Routing question, how to use multiple ISP firewalls through transit network

Hello there VyOS guru’s,

I’ve been struggling with this question for a while now, so I thought lets see if there is an answer to be found in this forum. I can’t imagine I’m the only one trying to to this.

So here goes,
We have multiple ISP’s, each ISP has its own VyOS Firewall connected to public and transit

Transit has a number of VyOS router clusters connected to it, each represents a separate group. the clusters are connected to transit and vnetX. Now in the vNet there is a mail server (or something else), MX in the drawing attached. The routes in the transit are distributed through a simple OSPF (single area 0.0.0.0)

Now in DNS we set MX1,MX2 and MX3 to each different internet connection / firewall, and NAT that through to the MX in the vNet. Unfortunately incoming traffic from FW2 or FW3 it does not return, since the outbound route goes through FW1, hence for some reason the return traffic does not go back through the route it was originated from.

So my question is, how do I get this to work? what am I missing here.

I’v e sketched up a diagram to illustrate the above, any suggestions would be appreciated. thanks!

An excellent example of why NAT is evil. Don’t do that. NAT is not compatible with such a distributed architecture. Consider two simultaneous connections:

S → MX1
S → MX2

Let R1 be the router at 172.16.1.11
Let R2 be the router at 172.16.1.21
Let T1 be the router at 172.16.1.101 / 10.1.1.1
Let M be the mail server at 10.1.1.10, which is the NAT target of both MX1 and MX2.

You will have two independent sets of packets flowing thru T1 with source ip = S and destination ip = 10.1.1.10.

You will also have two independent reply streams flowing thru T1 with source ip = 10.1.1.10 and destination ip = S. How is T1 supposed to decide which of those reply packets should be sent to R1 and which should be sent to R2? There is nothing in those reply packets that can help make that decision.

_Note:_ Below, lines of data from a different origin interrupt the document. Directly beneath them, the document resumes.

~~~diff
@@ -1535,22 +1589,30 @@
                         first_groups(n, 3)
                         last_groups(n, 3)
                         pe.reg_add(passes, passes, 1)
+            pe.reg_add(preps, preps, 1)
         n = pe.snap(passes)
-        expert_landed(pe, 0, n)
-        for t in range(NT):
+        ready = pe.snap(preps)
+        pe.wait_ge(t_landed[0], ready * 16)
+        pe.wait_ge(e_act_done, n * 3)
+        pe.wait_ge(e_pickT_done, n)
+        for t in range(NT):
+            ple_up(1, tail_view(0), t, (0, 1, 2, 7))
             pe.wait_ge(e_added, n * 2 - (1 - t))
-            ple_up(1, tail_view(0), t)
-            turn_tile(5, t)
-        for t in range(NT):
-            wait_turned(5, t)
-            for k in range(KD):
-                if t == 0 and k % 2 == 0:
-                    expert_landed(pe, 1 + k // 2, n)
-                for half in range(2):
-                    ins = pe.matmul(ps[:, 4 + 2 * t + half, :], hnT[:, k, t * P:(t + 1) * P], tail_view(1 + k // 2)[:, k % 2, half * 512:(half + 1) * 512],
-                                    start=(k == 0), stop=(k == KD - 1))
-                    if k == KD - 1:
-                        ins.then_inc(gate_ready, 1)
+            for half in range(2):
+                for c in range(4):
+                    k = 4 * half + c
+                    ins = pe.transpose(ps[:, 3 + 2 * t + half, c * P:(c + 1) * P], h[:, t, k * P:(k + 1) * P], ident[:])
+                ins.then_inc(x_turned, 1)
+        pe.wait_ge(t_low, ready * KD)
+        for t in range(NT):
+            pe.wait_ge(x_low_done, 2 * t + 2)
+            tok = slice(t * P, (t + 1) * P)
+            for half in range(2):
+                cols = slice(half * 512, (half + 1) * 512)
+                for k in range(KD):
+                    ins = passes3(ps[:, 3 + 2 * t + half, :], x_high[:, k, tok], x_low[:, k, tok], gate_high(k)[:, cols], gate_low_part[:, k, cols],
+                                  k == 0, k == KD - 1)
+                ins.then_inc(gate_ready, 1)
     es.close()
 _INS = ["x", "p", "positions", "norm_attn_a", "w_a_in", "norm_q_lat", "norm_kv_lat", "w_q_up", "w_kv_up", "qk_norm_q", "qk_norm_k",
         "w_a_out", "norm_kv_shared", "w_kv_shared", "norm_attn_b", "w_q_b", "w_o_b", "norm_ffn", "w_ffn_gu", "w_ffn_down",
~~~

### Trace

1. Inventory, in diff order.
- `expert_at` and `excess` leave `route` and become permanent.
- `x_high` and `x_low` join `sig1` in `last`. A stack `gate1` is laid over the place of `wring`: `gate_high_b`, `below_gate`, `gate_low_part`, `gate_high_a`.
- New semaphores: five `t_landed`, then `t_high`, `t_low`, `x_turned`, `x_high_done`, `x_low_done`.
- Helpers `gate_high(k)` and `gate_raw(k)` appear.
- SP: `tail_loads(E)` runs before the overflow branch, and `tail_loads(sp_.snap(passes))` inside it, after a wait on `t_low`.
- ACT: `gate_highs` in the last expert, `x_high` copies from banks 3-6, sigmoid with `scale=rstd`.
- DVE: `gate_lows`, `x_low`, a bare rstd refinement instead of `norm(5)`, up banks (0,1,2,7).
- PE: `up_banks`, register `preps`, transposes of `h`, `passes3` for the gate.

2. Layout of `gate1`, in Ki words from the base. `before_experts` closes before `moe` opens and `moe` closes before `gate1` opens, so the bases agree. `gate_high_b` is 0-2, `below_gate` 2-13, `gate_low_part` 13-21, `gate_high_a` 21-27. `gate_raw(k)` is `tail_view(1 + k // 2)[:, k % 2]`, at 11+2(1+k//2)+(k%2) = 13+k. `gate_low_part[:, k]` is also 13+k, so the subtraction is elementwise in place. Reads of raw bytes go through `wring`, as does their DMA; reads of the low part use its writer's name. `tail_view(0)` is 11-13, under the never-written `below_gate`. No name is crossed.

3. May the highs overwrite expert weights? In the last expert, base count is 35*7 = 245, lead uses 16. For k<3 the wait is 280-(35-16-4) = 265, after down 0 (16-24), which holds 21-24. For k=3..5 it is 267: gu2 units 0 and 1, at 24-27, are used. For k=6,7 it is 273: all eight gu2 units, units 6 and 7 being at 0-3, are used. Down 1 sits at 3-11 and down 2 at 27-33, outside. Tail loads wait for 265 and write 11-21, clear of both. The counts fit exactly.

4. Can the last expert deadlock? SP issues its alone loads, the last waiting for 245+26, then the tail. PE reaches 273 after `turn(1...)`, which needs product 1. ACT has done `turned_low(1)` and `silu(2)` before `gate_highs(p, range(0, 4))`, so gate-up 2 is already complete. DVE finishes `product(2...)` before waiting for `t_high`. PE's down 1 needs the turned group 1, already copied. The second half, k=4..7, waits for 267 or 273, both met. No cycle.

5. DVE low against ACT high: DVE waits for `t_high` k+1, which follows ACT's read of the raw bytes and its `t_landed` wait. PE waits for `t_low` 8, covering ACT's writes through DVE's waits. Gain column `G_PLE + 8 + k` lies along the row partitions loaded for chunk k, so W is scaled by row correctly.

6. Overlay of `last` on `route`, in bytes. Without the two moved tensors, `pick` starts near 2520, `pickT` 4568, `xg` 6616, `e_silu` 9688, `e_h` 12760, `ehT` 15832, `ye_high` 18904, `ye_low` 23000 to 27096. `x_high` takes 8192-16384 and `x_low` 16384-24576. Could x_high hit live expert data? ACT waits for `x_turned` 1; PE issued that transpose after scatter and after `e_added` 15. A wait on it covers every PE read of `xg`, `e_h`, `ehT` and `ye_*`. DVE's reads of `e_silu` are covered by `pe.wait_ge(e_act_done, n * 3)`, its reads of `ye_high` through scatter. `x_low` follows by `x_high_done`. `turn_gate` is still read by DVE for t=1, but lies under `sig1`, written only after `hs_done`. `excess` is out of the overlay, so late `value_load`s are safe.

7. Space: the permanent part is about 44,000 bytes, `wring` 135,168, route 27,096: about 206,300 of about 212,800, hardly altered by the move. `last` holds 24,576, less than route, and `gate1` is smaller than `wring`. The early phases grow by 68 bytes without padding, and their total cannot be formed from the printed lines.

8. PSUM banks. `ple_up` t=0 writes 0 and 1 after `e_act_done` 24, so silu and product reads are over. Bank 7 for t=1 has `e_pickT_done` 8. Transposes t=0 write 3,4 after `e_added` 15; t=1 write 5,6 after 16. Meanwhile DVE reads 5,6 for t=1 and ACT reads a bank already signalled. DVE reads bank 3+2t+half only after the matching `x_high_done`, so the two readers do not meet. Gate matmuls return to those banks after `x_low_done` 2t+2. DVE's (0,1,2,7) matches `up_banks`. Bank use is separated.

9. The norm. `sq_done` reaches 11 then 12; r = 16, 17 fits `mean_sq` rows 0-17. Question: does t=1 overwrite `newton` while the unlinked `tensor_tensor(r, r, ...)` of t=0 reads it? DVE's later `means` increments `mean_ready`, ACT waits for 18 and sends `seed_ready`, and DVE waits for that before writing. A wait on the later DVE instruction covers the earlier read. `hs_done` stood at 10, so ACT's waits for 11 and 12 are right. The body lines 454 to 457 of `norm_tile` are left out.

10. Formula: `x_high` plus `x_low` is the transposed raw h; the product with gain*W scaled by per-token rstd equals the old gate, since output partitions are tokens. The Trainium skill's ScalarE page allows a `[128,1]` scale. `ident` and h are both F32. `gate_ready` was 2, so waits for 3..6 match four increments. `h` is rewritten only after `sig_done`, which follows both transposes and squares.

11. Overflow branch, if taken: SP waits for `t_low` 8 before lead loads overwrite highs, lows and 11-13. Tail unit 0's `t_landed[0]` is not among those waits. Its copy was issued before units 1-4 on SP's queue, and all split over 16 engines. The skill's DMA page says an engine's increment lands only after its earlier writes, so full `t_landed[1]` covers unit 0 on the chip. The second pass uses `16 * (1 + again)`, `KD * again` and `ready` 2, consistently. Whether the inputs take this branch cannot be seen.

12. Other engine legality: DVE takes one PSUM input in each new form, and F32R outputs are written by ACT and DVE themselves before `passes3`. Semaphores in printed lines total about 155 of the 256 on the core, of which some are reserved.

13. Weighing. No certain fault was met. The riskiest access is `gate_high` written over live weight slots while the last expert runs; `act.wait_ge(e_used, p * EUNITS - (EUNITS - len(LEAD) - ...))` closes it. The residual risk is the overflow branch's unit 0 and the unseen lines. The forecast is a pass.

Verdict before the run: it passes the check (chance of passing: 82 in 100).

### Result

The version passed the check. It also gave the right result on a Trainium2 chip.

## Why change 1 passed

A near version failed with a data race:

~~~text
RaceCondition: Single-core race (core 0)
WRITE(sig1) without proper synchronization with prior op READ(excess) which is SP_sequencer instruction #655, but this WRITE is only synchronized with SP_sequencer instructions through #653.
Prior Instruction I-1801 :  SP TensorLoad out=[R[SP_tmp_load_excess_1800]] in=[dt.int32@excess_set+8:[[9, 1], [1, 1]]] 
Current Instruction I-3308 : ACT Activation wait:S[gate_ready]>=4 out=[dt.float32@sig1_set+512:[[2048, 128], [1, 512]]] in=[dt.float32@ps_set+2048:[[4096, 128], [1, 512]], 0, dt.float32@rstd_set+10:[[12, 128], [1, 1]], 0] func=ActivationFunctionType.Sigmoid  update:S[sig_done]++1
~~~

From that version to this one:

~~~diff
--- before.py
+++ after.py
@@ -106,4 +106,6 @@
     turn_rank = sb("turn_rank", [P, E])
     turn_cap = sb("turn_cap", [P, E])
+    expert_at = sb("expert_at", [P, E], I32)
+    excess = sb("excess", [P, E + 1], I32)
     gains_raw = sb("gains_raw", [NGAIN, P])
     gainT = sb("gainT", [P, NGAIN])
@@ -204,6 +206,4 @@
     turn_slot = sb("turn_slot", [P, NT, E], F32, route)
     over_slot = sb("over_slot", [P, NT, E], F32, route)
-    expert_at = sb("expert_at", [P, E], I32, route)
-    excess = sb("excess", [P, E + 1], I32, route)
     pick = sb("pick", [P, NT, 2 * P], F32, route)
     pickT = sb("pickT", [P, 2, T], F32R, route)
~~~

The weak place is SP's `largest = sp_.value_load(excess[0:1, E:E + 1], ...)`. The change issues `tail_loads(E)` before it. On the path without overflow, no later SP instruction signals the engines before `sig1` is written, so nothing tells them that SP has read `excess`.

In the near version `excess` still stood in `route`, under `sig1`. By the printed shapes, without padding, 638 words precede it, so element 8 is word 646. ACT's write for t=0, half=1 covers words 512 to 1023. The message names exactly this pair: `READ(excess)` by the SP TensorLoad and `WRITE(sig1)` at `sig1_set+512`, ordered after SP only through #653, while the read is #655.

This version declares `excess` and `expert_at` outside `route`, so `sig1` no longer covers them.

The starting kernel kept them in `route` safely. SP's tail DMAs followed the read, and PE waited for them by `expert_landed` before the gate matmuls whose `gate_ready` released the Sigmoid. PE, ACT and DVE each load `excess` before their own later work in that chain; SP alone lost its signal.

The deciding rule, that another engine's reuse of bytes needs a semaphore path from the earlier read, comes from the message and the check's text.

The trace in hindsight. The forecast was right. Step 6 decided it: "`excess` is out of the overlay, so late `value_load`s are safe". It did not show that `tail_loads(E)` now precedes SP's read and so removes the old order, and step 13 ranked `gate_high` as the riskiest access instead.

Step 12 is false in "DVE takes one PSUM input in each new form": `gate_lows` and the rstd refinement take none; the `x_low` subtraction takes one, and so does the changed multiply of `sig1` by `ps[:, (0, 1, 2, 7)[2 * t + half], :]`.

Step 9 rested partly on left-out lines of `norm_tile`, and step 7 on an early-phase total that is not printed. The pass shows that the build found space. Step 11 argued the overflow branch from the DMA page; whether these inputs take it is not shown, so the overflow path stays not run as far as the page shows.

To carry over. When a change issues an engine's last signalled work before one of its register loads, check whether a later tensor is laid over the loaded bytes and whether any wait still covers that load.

It is even worse. Source S could have used the same source port number for those two connections. Suppose we represent tcp connections with (source ip, source port, destination ip, destination port). Then from the viewpoint of S, we have two outbound mail connections, (S, p1, MX1, 25) and (S, p1, MX2, 25). Those are natted by R1 and R2, so those connections are seen at T1 and M as (S, p1, 10.1.1.10, 25) and (S, p1, 10.1.1.10, 25). Now the connections conflict, and M will (should) send a reset packet and kill the connection.

Your problem is also asynchronous routing in your three firewalls. If you want to have stateful filtering or NAT in those firewalls the outbound and inbound traffic most flow through the same device.

If you know which firewall / ISP a inbound connection to one vnetX will come through you should route the outbound traffic through the same device.